CONCLUSIONS AND RELEVANCE-: The genetics and underlying biology of ANX and MD are more distinct when comorbid cases are excluded from analyses and reveals that ANX may be causal for MD. This confounding of genetic relationships as a result of comorbidity is likely to apply to other psychiatric disorders. Disorder-specific genetic studies may help uncover more relevant biological mechanisms and guide more targeted clinical interventions.
焦虑症(ANX)和重度抑郁症(MD)之间存在广泛的共病现象。大多数关于焦虑症遗传学的研究并未排除合并重度抑郁症的病例,因此混淆了基因关联分析。对基因组数据进行特定疾病分析可能会揭示更精确的生物学途径和因果关系。
与合并症样本相比,研究特定疾病的焦虑症和重度抑郁症之间的遗传关系,包括它们的因果关系。
设计、背景和参与者:利用英国生物银行的数据对仅患有焦虑症和仅患有重度抑郁症的样本进行全基因组关联研究(GWAS),并生成特定疾病的多基因风险评分(PRS)。使用挪威母婴队列研究(MoBa)来检验PRS与诊断及症状之间的关联。将包括合并症(MD-co和ANX-co)的重度抑郁症和焦虑症GWAS数据用作对照。使用LDSC评估遗传相关性,并采用孟德尔随机化来推断因果关系。

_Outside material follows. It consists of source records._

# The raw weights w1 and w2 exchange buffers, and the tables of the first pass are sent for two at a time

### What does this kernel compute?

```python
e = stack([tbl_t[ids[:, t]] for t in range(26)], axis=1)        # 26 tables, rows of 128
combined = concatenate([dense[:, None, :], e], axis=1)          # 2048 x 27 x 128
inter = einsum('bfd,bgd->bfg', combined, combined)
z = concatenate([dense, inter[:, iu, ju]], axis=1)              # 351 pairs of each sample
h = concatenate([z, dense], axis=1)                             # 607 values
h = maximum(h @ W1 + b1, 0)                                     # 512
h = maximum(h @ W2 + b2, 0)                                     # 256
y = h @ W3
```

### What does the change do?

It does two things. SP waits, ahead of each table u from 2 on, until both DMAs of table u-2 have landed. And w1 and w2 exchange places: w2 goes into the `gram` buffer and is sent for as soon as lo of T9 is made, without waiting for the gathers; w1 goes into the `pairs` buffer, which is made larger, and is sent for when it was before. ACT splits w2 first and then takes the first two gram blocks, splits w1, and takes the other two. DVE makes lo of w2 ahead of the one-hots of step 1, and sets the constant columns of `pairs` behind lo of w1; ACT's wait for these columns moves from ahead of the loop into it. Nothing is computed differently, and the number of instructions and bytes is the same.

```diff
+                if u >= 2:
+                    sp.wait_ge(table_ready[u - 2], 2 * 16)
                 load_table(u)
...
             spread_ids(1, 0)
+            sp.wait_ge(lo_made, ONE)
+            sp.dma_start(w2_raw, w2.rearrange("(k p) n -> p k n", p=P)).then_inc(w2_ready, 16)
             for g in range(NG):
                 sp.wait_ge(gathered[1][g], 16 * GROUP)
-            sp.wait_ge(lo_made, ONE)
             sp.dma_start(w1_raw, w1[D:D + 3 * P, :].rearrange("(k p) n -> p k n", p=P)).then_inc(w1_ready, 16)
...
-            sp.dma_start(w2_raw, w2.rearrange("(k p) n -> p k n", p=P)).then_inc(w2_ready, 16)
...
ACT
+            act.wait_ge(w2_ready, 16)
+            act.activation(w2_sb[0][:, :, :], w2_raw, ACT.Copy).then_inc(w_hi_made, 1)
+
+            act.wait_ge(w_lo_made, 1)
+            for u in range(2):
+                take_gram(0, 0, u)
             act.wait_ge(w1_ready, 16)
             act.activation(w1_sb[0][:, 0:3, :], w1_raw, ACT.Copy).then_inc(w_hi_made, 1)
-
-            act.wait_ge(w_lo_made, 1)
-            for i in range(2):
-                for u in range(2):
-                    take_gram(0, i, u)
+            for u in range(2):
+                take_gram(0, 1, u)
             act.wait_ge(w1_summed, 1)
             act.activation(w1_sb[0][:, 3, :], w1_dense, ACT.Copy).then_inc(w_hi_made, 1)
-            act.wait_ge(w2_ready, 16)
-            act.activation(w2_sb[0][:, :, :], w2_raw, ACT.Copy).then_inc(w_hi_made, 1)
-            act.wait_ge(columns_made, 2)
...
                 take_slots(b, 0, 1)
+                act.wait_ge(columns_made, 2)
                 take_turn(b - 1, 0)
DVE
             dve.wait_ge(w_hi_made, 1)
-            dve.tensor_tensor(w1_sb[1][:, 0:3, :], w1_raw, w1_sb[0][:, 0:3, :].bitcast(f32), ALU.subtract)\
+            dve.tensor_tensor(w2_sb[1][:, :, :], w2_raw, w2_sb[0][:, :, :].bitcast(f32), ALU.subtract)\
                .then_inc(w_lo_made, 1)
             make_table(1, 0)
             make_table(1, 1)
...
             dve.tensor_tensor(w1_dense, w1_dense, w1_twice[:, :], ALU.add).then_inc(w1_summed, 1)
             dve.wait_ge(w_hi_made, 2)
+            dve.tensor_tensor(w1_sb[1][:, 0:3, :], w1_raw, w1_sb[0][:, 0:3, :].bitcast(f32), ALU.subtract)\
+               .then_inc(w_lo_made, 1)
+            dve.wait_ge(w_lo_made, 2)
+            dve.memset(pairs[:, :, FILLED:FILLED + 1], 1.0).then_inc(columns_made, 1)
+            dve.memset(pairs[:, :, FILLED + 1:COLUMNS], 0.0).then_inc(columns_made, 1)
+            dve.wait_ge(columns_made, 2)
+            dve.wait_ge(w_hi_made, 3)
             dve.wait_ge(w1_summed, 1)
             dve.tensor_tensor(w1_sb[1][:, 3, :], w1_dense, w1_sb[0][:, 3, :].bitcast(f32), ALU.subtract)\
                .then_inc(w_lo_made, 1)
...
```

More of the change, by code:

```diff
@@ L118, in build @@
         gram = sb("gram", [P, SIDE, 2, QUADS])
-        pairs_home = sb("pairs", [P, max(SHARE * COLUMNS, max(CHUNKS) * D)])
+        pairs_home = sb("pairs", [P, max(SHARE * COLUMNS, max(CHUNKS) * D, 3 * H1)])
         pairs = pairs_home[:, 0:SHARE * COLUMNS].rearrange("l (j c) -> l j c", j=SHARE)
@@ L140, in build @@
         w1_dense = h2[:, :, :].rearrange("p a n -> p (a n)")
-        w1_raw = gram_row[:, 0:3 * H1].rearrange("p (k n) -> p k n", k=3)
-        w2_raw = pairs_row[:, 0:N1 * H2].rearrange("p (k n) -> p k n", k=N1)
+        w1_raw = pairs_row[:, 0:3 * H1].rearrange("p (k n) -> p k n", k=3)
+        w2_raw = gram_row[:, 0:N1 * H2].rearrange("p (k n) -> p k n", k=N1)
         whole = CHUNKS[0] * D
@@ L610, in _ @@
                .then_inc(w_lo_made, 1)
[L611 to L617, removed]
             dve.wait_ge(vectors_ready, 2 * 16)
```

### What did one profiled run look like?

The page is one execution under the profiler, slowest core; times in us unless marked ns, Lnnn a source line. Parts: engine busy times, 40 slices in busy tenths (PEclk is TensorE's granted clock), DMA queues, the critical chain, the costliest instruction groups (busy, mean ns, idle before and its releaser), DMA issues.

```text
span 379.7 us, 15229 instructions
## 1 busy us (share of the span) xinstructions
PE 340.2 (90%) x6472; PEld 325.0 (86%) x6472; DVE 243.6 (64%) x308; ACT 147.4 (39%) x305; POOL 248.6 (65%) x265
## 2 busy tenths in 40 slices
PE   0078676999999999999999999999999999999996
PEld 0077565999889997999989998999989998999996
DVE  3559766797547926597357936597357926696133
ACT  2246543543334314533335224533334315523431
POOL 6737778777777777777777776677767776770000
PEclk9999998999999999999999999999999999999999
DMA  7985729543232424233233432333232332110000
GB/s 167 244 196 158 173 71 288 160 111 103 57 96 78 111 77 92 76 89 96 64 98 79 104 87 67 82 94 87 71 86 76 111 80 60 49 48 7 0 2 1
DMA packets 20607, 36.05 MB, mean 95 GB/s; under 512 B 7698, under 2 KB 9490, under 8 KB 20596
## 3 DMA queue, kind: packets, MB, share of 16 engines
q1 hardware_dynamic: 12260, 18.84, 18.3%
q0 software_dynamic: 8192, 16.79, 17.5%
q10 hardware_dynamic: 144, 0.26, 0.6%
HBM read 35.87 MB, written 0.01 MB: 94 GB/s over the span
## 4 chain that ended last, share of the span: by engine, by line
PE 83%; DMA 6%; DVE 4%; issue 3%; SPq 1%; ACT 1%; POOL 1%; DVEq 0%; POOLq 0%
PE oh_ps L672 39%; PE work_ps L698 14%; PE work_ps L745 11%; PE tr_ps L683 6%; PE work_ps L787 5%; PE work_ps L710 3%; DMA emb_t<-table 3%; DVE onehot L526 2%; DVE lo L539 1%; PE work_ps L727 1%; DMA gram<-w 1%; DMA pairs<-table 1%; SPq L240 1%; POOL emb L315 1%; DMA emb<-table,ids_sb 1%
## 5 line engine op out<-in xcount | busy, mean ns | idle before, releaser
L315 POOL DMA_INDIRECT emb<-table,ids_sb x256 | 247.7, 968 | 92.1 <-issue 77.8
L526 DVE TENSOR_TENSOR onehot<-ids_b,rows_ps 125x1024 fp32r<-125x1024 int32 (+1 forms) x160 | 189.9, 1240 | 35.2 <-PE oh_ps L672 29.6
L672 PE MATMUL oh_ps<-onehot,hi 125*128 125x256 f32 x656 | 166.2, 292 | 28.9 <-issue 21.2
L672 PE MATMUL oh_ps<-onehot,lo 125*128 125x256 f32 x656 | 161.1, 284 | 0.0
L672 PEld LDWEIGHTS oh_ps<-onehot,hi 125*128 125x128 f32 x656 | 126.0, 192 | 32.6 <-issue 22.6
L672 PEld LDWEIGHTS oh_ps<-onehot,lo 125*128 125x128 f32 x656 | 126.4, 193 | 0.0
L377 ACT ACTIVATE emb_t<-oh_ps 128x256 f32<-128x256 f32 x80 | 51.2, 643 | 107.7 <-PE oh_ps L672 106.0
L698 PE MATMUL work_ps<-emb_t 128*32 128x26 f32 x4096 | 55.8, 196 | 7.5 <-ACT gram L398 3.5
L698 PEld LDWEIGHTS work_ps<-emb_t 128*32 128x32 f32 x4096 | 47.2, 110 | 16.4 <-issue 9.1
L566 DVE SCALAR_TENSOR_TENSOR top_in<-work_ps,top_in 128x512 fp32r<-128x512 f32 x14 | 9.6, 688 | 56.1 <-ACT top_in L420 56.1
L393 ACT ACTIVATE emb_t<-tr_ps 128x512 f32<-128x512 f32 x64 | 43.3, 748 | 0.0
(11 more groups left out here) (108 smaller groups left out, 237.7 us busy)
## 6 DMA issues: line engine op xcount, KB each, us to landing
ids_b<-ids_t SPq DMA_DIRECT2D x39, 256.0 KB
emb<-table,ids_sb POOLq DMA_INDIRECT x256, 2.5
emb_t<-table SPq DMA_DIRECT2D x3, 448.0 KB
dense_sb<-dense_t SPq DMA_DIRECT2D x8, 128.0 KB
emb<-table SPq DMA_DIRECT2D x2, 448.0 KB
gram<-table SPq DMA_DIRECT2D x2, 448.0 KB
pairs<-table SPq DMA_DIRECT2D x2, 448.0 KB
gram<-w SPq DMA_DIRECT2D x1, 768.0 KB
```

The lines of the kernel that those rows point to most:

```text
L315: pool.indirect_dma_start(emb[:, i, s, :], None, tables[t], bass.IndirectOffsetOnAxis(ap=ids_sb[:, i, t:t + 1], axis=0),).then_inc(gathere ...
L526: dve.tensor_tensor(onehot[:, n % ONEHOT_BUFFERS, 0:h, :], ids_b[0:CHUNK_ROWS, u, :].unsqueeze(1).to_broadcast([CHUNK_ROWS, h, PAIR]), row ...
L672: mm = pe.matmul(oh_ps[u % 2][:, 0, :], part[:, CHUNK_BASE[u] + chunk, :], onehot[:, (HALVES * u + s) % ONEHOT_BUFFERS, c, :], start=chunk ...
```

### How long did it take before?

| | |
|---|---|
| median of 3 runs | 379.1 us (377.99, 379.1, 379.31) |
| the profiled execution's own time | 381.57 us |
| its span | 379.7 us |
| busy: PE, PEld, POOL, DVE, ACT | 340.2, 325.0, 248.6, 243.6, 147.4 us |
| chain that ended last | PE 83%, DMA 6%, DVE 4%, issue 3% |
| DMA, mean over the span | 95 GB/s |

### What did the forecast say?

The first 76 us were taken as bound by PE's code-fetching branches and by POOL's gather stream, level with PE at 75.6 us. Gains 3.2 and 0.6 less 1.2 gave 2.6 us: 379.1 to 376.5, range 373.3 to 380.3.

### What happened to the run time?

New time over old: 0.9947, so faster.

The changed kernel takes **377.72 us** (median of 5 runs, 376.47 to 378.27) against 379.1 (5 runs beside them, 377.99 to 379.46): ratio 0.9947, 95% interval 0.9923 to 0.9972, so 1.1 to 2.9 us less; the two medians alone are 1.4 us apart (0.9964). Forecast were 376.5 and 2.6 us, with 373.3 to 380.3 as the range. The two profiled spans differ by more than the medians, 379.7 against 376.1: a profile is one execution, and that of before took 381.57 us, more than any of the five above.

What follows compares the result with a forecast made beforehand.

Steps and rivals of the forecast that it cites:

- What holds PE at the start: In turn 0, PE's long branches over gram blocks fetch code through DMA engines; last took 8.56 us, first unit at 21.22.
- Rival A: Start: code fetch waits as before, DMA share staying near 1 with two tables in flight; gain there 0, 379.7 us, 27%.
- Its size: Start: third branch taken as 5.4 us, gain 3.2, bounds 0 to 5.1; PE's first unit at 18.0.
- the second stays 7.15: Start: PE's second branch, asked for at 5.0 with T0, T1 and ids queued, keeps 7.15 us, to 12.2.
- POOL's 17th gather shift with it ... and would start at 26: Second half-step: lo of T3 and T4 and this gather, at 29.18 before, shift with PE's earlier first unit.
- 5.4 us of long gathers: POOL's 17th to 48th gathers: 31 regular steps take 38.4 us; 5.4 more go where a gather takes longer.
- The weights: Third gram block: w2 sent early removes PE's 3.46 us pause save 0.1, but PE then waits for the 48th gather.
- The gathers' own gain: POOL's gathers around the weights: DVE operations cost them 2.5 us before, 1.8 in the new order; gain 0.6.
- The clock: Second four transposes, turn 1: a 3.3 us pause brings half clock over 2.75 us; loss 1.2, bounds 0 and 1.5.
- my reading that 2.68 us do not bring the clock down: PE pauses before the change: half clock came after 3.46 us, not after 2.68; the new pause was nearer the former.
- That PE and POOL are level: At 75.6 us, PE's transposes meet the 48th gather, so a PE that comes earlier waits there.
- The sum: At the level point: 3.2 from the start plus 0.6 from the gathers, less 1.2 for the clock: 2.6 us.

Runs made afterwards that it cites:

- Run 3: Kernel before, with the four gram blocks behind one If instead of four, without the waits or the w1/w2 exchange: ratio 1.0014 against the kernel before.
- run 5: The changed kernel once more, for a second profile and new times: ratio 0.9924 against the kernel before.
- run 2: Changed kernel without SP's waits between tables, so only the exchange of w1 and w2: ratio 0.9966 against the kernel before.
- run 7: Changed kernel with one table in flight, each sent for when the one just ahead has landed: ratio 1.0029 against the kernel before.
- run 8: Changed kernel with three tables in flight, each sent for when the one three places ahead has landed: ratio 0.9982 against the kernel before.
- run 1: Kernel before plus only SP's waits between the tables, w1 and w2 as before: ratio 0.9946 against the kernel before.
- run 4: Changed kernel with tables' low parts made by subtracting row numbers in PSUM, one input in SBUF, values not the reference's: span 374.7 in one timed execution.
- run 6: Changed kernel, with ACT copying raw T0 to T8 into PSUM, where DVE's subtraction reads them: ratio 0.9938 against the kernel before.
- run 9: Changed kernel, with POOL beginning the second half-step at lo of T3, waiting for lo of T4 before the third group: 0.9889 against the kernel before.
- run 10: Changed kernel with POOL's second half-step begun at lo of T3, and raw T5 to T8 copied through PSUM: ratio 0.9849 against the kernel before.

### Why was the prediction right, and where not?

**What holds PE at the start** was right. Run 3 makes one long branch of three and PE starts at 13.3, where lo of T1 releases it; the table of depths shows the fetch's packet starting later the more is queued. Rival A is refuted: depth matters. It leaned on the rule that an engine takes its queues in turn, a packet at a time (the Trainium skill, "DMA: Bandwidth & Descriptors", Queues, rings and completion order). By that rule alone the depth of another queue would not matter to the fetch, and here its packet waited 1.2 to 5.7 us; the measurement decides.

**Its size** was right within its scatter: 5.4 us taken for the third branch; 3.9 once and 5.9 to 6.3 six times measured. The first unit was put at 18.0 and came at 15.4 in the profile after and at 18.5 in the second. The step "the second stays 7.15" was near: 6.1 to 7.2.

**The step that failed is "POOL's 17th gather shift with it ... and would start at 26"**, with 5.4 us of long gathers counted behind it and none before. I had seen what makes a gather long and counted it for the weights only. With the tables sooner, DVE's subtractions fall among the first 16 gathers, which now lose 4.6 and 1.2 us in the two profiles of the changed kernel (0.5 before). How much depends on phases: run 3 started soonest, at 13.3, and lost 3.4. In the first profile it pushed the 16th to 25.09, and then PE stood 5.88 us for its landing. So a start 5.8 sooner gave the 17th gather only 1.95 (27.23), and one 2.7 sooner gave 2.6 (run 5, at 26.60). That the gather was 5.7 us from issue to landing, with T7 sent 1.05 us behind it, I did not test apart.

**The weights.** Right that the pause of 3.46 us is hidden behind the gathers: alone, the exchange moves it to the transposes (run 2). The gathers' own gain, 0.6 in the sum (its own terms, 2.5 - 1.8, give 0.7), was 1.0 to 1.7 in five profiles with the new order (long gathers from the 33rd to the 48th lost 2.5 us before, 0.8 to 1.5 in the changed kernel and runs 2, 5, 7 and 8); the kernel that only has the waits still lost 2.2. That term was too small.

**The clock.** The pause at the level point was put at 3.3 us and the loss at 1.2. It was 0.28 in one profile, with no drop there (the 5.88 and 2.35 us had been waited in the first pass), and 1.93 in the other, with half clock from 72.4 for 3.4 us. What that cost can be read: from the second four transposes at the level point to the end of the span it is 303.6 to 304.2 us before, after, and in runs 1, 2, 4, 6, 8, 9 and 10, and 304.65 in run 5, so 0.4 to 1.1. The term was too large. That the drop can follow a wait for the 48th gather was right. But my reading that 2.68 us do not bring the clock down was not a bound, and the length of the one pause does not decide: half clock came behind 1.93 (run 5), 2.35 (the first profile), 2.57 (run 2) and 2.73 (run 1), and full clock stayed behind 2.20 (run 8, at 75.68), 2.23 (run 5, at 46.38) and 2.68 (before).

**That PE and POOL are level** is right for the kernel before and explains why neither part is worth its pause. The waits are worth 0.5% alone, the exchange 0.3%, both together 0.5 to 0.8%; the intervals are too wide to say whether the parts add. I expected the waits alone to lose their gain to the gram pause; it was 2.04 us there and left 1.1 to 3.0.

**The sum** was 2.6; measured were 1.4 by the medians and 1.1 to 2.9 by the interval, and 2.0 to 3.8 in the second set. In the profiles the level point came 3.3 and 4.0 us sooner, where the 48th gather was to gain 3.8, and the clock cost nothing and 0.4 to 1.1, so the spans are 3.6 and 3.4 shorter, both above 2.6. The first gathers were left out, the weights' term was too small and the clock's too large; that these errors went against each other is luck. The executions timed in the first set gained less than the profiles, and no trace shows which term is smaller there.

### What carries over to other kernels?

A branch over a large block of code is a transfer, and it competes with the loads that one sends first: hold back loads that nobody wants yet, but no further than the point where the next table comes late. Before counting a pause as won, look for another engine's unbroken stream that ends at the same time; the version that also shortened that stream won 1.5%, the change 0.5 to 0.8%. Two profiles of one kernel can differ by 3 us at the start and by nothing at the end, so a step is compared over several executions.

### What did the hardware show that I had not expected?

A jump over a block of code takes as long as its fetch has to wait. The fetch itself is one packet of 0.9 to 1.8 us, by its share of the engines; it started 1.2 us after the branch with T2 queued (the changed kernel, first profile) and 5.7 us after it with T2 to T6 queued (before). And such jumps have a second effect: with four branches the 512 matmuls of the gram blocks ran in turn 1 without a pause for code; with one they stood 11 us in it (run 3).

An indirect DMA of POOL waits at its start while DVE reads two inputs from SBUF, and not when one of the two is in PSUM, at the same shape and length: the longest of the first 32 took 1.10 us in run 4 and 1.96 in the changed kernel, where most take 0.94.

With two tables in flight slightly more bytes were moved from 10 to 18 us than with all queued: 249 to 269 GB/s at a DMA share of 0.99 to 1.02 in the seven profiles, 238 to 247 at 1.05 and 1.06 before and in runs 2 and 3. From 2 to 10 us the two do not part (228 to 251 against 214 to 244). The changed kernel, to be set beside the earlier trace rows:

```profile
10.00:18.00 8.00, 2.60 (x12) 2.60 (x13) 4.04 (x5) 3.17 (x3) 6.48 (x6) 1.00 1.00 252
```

对国际疾病分类第十版(ICD-10)中焦虑症、重度抑郁症或两者的诊断进行GWAS。焦虑症和重度抑郁症表型对之间的遗传相关性。PRS与焦虑症、重度抑郁症及其合并状态的诊断以及焦虑或抑郁症状之间的关联。
仅患有焦虑症(9980例病例和179442例对照)和仅患有重度抑郁症(15301例病例和179038例对照)的GWAS显示,其遗传相关性(0.53)低于合并焦虑症和合并重度抑郁症样本之间的遗传相关性(0.90)。仅患有焦虑症的样本与仅患有重度抑郁症的样本之间存在因果关系(P=1.5×10⁻²),但反之不然,而合并症样本显示出显著的双向因果关系(P=2.9×10⁻¹²,P =9.3×10⁻⁶)。与仅患有焦虑症的病例相比,仅患有重度抑郁症的PRS与仅患有重度抑郁症的样本存在差异关联(β= -0.08;95%置信区间:-0.11,-0.03);然而,对于合并重度抑郁症的PRS,未观察到这种差异关联。对于仅患有焦虑症的PRS,观察到与焦虑和抑郁症状存在类似的差异关联模式,但对于合并重度抑郁症的PRS则未观察到。
当分析中排除合并症病例时,焦虑症和重度抑郁症的遗传学及潜在生物学特性更为不同,并揭示出焦虑症可能是重度抑郁症的病因。这种因合并症导致的遗传关系混淆可能适用于其他精神疾病。特定疾病的基因研究可能有助于揭示更相关的生物学机制,并指导更有针对性的临床干预。